Growing up I was taught it was a literal sin not to vote. Maybe not so bad as having sex outside of marriage, but certainly on par with dancing. Civic duty was synonymous with Christian duty, just another example of the grand Constantinian bargain. The legitimacy bestowed by the first “Christian” emperor came at the great price of the Church’s subjugation to the State. Whether Empire, Kingdom, or Democracy, the Church has historically served as an accessory to power.

Despite my provocative title, I don’t think it’s necessarily wrong for Christians to vote; I do think it’s wrong for Christians to vote out of a sense of obligation. Christians should never have to pick between the lesser of two evils, because Christians always have another way: the Way of Jesus.

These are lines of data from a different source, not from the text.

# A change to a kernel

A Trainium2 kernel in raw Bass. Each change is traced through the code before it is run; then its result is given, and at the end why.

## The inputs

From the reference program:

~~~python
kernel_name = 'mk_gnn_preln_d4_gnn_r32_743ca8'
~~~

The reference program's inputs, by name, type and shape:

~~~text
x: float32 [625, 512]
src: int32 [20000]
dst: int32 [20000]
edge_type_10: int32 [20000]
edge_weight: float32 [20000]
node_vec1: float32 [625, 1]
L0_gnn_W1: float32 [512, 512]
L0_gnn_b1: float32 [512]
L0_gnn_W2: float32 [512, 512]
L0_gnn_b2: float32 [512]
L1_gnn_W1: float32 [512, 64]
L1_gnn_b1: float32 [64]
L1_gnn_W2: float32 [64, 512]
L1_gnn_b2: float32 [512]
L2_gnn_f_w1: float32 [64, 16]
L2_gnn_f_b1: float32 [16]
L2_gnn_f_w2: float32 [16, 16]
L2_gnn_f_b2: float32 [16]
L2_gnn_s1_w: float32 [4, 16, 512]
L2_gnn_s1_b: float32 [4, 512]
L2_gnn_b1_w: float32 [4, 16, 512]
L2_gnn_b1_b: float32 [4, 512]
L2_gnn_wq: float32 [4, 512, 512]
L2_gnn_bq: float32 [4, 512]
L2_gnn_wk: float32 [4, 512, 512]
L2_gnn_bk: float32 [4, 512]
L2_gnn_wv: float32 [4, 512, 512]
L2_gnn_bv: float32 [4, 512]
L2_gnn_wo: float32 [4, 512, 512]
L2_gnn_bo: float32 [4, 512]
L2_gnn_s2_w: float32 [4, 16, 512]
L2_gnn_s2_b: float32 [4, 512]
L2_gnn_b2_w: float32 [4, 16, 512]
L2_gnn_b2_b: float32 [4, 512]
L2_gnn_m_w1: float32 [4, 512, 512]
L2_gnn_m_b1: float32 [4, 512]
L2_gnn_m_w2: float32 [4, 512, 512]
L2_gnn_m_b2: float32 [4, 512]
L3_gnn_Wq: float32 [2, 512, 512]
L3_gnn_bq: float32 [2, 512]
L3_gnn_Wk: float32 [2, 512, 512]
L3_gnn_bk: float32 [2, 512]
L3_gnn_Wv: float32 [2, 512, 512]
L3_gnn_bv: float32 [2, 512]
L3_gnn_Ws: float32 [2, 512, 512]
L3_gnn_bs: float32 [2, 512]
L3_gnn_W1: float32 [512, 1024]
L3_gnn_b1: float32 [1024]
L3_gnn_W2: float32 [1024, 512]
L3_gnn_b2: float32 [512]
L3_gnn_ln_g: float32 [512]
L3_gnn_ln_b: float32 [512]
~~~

We’ve long been told that those who don’t vote have no right to complain, but I’d argue the other way: those who vote are participating in a flawed and ultimately fruitless system; you’re voting for democracy as the means to a right and proper future.

Churchill was citing a well worn phrase when he said “Democracy is the worst form of government, except all the others that have been tried.” That’s probably true, if we’re speaking of nations, but Christianity itself is an alternative and the one alternative politic (or kingdom or government) that we should feel confident in to produce the eschatological future God promises to us.

Acts 2 outlines the early Church sharing goods and caring for each other in a kind of benevolent anarchy that fully aligns with the Kingdom of God, explained by Jesus in the Sermon on the Mount.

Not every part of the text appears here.